Page 1 of 1

Pretty UTF-8 urls

Posted: Tue Jan 23, 2007 10:51 am
by CoderGoblin
The problem... /site/About in English = site/ÜberUns in German as a website page (Ok may not be a good translation but will serve for now). When a person clicks on a link the status bar shows the information correctly (http://www.website.de/ÜberUns). When the page loads shows"http://www.website.de/%C3%9CberUns" as the url. Can I set the url to show nicely somehow ? Is this a browser thing (client) or can I do something (i.e. with headers or something) so the browser shows the url as expected. At present I am testing with Firefox.

The background : Using ZendFramework 0.7 we set the routing, by default to english. The site has the possibility for additional languages. When changing languages a different routing is used (to reflect the current language). This language translation may contain characters other than the standard A-Z etc. At present everything works fine, the url is correctly processed but the url does not look nice for the user. We also have a future requirement for Polish.

Hopefully you can understand what I am asking...

EDIT: My current understanding is this is not possible, but if it is I would like to know how. At the moment it would be up to the translators to use UeberUns instead of ÜberUns.

Posted: Tue Jan 23, 2007 1:17 pm
by Kieran Huggins
Unfortunately, you are correct - it's not possible to have Unicode characters in a URL.

You can use mb_convert_encoding() to translate your Unicode URL to a URL-safe string for the link.

Posted: Wed Jan 24, 2007 4:13 pm
by Ambush Commander
No, you can have Unicode characters in your URL. They just won't pretty (they'll be the percent-encoded things you've seen)

Posted: Wed Jan 24, 2007 6:07 pm
by Kieran Huggins
Ambush Commander wrote:No, you can have Unicode characters in your URL. They just won't pretty (they'll be the percent-encoded things you've seen)
Sorry, yes - AC is correct. You "can" have unicode characters in a url, but they will be escaped.

You can use mb_convert_encoding() to translate your Unicode URL to a easy to read string for the link.

Posted: Wed Jan 24, 2007 10:46 pm
by feyd

Posted: Wed Jan 24, 2007 10:49 pm
by Ambush Commander
Hmm... I'd say punycode is kind of ugly too, and is designed for domain names.
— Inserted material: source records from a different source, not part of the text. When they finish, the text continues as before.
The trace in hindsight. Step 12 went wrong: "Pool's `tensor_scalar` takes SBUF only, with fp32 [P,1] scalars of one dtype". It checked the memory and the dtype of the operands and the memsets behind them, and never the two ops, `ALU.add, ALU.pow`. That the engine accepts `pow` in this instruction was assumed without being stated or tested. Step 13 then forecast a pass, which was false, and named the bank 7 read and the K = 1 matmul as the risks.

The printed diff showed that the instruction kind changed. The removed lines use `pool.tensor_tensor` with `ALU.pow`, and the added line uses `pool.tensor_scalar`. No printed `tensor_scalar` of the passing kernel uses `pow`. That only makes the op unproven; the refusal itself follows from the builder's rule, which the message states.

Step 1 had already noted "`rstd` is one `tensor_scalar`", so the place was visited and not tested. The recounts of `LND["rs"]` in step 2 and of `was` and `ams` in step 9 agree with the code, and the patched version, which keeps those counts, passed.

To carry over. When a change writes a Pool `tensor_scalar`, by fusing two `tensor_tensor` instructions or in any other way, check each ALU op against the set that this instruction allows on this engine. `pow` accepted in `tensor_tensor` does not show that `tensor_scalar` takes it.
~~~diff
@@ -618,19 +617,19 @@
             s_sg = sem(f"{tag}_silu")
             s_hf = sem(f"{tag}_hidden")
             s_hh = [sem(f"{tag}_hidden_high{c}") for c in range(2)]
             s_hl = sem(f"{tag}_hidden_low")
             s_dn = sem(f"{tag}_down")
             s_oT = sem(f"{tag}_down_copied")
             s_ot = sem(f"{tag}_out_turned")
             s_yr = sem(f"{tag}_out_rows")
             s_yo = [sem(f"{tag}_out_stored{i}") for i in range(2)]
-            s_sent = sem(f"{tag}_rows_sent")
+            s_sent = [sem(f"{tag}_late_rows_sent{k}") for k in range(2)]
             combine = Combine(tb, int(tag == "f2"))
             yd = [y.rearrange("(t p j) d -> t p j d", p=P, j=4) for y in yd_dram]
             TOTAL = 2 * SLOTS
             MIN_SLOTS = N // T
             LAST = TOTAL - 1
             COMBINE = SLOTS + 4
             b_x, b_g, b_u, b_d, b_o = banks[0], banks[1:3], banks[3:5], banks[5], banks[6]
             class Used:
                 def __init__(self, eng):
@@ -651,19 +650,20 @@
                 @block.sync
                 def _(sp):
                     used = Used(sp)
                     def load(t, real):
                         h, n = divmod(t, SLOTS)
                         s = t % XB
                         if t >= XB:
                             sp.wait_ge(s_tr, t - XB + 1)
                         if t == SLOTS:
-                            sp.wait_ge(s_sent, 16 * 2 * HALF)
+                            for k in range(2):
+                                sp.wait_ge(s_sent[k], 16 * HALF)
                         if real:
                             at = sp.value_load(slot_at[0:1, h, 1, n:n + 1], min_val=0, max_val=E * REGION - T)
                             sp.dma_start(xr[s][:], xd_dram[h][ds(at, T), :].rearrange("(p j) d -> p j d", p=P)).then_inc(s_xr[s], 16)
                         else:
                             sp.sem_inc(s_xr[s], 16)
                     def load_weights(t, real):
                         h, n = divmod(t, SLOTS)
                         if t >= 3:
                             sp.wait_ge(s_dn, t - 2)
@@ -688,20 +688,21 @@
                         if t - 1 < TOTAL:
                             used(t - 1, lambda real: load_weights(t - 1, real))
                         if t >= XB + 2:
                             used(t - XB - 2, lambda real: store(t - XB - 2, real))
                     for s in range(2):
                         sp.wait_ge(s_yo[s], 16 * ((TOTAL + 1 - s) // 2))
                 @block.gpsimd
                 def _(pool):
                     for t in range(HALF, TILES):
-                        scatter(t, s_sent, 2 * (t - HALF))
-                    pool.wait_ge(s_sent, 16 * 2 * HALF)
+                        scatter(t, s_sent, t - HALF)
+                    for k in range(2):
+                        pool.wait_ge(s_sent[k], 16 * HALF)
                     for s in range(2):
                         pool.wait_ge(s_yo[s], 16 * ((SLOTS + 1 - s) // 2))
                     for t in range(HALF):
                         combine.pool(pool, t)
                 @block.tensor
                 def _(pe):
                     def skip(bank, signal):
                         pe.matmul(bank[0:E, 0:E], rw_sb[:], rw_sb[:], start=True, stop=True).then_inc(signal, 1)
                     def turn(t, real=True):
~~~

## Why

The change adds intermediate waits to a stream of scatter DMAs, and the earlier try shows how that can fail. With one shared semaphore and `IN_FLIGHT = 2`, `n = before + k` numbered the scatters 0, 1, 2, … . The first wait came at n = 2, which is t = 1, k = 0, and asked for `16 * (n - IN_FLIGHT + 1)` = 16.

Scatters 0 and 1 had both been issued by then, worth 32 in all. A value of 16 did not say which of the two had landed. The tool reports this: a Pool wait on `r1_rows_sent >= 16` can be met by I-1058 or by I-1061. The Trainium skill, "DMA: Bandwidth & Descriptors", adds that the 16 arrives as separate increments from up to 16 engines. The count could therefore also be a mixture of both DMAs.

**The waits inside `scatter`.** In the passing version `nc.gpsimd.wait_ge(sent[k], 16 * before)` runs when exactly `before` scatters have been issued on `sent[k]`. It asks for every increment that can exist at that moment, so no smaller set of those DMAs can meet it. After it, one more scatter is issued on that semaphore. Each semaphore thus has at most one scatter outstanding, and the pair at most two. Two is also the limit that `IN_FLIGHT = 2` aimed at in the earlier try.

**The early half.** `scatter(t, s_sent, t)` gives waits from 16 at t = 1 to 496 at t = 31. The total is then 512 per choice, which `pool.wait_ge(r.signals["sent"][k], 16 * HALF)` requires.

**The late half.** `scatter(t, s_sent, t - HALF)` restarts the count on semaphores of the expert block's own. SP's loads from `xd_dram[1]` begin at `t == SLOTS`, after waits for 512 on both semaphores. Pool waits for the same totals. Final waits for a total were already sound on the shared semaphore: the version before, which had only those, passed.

For readability, I think I would go with transliterated URIs. However, Wikipedia doesn't seem to mind oodles of percent encoded URIs all over the place.
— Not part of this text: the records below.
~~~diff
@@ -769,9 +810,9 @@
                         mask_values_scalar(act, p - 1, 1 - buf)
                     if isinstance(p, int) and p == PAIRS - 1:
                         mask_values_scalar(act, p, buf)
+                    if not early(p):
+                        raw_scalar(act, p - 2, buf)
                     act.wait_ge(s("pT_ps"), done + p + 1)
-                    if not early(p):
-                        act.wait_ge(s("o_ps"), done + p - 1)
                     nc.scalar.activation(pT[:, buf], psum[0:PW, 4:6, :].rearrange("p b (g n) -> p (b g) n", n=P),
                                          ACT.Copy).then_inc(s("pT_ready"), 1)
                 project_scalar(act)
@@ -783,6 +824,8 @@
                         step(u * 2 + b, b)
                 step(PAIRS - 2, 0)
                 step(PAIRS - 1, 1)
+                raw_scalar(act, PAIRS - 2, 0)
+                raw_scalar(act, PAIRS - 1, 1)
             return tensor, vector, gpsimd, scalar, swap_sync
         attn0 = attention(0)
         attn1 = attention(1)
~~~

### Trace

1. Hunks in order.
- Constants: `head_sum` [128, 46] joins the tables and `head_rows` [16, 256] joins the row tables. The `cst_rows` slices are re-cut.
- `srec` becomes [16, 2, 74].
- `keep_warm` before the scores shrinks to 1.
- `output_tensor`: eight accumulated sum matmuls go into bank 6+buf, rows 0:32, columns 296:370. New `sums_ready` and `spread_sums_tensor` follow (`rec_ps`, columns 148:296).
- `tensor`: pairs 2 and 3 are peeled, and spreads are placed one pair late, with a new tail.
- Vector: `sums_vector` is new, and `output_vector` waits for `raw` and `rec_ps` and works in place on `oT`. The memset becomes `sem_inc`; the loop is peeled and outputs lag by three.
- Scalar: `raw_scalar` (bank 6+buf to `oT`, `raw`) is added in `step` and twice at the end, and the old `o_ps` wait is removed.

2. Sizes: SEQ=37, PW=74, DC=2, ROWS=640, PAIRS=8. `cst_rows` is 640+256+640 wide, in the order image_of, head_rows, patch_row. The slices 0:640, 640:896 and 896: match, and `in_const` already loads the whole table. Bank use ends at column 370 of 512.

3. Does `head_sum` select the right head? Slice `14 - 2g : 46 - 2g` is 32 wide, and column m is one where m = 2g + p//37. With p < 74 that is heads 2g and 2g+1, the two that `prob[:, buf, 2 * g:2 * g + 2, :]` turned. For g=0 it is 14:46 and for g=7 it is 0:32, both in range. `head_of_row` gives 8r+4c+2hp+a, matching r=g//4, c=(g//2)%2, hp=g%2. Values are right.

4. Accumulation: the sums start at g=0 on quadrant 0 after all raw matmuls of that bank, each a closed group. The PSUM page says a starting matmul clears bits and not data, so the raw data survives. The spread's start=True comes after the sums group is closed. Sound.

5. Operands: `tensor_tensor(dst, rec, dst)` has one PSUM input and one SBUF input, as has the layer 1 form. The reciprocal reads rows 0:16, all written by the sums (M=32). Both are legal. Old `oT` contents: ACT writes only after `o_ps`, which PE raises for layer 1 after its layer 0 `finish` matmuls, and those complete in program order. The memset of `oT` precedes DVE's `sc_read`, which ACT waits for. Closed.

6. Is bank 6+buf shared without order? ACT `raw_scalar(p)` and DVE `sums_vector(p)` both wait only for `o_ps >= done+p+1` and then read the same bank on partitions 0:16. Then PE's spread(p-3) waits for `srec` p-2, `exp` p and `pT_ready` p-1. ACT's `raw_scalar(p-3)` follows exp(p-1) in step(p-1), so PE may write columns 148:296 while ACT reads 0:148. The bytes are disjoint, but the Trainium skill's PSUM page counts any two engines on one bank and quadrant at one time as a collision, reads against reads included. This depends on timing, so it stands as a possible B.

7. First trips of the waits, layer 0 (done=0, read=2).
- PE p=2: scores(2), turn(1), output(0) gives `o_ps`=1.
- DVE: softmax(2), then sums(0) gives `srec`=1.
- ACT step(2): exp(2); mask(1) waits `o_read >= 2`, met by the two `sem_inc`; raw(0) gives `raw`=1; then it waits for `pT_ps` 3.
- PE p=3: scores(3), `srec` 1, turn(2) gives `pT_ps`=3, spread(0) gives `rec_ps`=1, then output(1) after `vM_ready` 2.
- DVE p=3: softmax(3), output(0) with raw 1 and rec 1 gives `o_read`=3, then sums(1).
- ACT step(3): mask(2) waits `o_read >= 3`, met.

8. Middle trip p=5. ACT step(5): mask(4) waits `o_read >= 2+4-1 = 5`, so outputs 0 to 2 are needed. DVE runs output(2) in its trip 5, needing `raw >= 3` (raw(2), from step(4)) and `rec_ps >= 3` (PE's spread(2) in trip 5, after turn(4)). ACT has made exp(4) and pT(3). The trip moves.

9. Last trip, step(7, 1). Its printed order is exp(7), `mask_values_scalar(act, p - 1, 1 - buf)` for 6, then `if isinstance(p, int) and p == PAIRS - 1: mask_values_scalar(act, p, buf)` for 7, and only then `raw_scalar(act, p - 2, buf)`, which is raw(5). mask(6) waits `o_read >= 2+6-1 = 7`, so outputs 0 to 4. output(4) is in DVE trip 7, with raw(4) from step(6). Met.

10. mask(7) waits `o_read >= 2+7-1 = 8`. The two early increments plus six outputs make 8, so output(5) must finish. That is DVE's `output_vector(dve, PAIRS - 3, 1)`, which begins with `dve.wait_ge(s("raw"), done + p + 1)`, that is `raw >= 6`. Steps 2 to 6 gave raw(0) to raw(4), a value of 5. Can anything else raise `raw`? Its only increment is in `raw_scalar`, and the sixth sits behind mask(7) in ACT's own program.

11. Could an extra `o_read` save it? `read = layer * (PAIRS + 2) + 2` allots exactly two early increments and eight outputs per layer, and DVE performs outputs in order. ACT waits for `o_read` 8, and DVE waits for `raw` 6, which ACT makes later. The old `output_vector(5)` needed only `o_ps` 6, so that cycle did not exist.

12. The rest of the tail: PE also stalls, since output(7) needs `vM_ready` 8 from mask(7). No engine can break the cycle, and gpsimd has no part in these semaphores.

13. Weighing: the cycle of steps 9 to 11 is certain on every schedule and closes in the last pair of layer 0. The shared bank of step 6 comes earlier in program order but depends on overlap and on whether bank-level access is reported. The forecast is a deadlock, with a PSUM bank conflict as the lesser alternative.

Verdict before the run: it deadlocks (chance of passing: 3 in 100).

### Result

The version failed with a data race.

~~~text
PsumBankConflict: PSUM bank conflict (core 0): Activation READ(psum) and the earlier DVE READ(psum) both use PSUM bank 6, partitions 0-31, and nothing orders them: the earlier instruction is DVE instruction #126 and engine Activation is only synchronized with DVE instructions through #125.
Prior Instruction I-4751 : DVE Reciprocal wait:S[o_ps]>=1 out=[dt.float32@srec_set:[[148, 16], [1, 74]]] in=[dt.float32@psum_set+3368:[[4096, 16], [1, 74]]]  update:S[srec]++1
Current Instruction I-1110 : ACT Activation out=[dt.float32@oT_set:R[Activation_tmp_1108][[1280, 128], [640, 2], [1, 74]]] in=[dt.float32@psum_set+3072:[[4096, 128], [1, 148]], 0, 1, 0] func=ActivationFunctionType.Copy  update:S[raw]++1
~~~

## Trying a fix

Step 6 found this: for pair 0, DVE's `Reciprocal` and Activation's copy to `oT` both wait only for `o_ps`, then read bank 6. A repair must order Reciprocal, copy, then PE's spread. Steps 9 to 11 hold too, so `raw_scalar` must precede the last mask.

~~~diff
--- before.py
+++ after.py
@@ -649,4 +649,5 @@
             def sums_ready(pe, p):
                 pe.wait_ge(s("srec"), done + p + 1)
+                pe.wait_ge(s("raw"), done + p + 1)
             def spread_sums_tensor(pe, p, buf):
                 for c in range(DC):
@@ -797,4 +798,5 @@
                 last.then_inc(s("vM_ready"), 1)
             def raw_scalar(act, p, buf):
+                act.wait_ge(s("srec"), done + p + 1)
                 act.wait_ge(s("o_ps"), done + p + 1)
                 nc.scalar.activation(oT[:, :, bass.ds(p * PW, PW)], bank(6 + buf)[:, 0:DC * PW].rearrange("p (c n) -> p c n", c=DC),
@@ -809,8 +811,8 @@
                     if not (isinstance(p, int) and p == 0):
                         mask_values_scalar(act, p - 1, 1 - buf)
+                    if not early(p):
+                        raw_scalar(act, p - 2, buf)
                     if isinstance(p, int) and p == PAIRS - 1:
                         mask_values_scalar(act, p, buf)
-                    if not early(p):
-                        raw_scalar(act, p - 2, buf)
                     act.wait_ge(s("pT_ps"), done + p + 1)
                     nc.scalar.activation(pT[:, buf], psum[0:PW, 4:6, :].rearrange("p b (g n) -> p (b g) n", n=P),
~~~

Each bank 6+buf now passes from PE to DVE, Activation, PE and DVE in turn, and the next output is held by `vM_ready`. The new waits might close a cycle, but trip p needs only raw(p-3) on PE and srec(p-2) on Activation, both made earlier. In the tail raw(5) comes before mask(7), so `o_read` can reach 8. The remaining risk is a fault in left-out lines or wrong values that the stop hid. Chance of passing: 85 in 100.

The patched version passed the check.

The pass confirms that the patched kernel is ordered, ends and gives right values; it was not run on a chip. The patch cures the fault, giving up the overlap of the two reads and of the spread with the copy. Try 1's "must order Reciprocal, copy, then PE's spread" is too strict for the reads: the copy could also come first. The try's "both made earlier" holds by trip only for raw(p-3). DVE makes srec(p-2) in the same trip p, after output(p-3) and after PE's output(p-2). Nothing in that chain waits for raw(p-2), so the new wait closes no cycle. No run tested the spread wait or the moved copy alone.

Posted: Thu Jan 25, 2007 2:38 am
by CoderGoblin
Kieran Huggins wrote:You can use mb_convert_encoding() to translate your Unicode URL to a easy to read string for the link.
Thanks for everybodies replies. As stated originally, I thought this was the case. The actual link already shows correctly (in the status bar) without using mb_convert_encoding. I guess it is up to the translators. After all, the URL display is not a major thing, Most sites I know still retain the default language url name, despite the language you set the thing to.